INPUT DATA =
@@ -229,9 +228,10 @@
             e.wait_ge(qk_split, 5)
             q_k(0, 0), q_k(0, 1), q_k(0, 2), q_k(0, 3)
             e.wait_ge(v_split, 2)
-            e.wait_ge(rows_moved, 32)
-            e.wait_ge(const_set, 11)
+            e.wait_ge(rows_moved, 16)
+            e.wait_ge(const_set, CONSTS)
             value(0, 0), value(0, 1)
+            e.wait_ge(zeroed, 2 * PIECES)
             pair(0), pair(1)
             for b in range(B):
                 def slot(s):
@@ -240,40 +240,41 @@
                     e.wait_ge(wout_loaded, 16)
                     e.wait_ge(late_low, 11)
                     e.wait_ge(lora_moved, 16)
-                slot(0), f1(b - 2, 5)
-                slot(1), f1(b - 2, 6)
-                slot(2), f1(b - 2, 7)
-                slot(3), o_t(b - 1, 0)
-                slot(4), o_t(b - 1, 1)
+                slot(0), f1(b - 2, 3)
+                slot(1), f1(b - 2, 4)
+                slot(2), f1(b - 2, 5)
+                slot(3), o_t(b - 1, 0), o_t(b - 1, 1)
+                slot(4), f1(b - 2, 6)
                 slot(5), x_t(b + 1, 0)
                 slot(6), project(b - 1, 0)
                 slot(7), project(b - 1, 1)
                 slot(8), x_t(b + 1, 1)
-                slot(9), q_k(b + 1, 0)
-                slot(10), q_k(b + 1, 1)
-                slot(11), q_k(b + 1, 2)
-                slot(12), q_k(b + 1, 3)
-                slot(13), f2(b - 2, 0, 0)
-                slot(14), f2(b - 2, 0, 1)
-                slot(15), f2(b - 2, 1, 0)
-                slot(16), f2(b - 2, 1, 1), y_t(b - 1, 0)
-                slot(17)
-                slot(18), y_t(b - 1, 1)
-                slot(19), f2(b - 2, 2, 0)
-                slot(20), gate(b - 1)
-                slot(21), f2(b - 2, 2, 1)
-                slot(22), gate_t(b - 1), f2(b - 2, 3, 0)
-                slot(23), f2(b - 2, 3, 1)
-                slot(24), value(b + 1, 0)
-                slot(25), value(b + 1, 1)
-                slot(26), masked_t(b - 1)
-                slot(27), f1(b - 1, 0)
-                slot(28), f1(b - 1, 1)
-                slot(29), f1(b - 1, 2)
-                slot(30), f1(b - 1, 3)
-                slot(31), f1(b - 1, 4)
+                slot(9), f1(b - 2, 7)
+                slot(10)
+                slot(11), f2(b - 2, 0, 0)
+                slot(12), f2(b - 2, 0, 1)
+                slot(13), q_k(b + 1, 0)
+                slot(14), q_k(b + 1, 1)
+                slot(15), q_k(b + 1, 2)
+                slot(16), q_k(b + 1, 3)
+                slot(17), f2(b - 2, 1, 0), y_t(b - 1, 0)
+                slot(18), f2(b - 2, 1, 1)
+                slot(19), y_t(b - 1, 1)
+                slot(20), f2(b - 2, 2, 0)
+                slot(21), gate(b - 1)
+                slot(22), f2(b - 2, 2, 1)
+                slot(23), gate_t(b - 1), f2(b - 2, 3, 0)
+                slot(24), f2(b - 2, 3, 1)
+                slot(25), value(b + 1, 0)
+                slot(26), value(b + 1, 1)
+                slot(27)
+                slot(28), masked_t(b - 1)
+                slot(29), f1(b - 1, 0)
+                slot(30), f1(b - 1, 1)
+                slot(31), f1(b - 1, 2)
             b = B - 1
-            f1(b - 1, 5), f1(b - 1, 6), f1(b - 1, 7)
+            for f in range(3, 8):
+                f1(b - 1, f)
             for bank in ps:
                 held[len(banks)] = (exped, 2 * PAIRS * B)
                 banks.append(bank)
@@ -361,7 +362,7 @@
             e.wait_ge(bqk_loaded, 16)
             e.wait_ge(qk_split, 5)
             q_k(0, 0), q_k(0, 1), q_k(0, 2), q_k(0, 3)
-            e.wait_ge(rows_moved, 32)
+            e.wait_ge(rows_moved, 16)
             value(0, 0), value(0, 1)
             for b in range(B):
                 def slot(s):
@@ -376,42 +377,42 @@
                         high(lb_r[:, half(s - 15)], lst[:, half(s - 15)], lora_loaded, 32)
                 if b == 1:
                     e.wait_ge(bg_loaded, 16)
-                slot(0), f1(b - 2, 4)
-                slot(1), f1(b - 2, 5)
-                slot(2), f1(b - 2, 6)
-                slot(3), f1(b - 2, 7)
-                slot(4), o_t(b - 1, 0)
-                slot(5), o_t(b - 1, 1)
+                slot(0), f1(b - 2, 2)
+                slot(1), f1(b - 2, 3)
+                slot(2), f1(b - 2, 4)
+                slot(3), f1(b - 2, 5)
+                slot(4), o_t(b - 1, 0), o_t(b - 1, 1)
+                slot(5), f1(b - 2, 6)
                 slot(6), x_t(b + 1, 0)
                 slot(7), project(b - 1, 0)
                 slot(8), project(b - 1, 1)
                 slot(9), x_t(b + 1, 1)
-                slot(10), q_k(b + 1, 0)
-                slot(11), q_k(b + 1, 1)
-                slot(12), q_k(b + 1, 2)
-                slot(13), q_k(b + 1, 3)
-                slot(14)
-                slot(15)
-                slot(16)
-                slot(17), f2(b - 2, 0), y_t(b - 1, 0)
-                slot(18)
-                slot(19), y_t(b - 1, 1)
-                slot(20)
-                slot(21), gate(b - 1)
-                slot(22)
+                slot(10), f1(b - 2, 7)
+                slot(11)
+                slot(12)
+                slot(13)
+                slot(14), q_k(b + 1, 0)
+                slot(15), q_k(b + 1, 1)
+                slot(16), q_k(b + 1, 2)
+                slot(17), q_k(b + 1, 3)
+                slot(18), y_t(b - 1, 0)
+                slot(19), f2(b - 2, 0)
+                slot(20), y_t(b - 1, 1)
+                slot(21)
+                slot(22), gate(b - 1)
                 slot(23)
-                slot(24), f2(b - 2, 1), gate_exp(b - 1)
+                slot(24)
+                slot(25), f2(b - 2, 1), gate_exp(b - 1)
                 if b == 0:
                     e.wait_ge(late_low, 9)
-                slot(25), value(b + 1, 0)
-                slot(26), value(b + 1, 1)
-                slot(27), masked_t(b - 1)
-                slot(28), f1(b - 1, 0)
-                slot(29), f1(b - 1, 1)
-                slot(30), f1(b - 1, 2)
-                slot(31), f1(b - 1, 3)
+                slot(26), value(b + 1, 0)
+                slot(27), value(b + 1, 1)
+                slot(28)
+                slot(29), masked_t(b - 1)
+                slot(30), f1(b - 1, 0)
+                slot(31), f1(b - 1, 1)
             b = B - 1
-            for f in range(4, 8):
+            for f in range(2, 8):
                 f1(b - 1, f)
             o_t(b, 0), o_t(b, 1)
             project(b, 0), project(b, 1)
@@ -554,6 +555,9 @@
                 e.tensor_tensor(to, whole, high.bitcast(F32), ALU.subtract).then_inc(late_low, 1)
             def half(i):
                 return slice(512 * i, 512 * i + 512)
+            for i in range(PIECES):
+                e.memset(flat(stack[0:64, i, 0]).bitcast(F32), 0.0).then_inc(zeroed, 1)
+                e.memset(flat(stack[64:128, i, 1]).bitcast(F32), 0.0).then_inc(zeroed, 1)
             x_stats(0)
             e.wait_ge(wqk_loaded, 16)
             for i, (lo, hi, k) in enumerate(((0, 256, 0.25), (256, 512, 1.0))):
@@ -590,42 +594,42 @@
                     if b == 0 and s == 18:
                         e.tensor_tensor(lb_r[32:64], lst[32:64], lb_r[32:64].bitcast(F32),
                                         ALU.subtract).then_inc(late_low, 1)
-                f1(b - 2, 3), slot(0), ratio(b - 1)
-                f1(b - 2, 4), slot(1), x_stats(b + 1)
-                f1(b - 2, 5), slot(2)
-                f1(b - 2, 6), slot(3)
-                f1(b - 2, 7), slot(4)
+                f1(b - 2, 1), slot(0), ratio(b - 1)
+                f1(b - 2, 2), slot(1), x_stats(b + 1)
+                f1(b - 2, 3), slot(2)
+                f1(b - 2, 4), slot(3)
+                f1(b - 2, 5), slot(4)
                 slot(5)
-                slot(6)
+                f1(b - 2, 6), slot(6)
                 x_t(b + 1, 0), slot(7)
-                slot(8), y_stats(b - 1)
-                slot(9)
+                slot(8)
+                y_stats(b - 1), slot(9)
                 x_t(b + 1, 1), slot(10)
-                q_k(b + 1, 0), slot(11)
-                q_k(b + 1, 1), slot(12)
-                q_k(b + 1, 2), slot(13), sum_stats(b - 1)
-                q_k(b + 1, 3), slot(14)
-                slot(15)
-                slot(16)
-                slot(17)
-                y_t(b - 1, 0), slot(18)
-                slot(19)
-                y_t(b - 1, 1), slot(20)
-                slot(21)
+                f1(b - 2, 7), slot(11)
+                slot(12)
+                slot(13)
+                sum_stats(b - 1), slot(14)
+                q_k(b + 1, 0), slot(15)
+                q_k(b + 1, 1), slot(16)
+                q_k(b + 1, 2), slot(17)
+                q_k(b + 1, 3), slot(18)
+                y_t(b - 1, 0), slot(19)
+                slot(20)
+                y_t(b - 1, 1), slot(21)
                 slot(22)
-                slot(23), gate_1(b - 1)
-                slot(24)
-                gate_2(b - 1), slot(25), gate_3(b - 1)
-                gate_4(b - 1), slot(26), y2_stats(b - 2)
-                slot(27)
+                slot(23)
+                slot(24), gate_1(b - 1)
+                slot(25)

TASK = Each line above from the one with "slot(9), q_k(b + 1, 0)" up to and including the one with "slot(12), f2(b - 2, 0, 1)" must be set down exactly, and no line outside that span may appear.

WRITTEN SOLUTION =
-                slot(9), q_k(b + 1, 0)
-                slot(10), q_k(b + 1, 1)
-                slot(11), q_k(b + 1, 2)
-                slot(12), q_k(b + 1, 3)
-                slot(13), f2(b - 2, 0, 0)
-                slot(14), f2(b - 2, 0, 1)
-                slot(15), f2(b - 2, 1, 0)
-                slot(16), f2(b - 2, 1, 1), y_t(b - 1, 0)
-                slot(17)
-                slot(18), y_t(b - 1, 1)
-                slot(19), f2(b - 2, 2, 0)
-                slot(20), gate(b - 1)
-                slot(21), f2(b - 2, 2, 1)
-                slot(22), gate_t(b - 1), f2(b - 2, 3, 0)
-                slot(23), f2(b - 2, 3, 1)
-                slot(24), value(b + 1, 0)
-                slot(25), value(b + 1, 1)
-                slot(26), masked_t(b - 1)
-                slot(27), f1(b - 1, 0)
-                slot(28), f1(b - 1, 1)
-                slot(29), f1(b - 1, 2)
-                slot(30), f1(b - 1, 3)
-                slot(31), f1(b - 1, 4)
+                slot(9), f1(b - 2, 7)
+                slot(10)
+                slot(11), f2(b - 2, 0, 0)
+                slot(12), f2(b - 2, 0, 1)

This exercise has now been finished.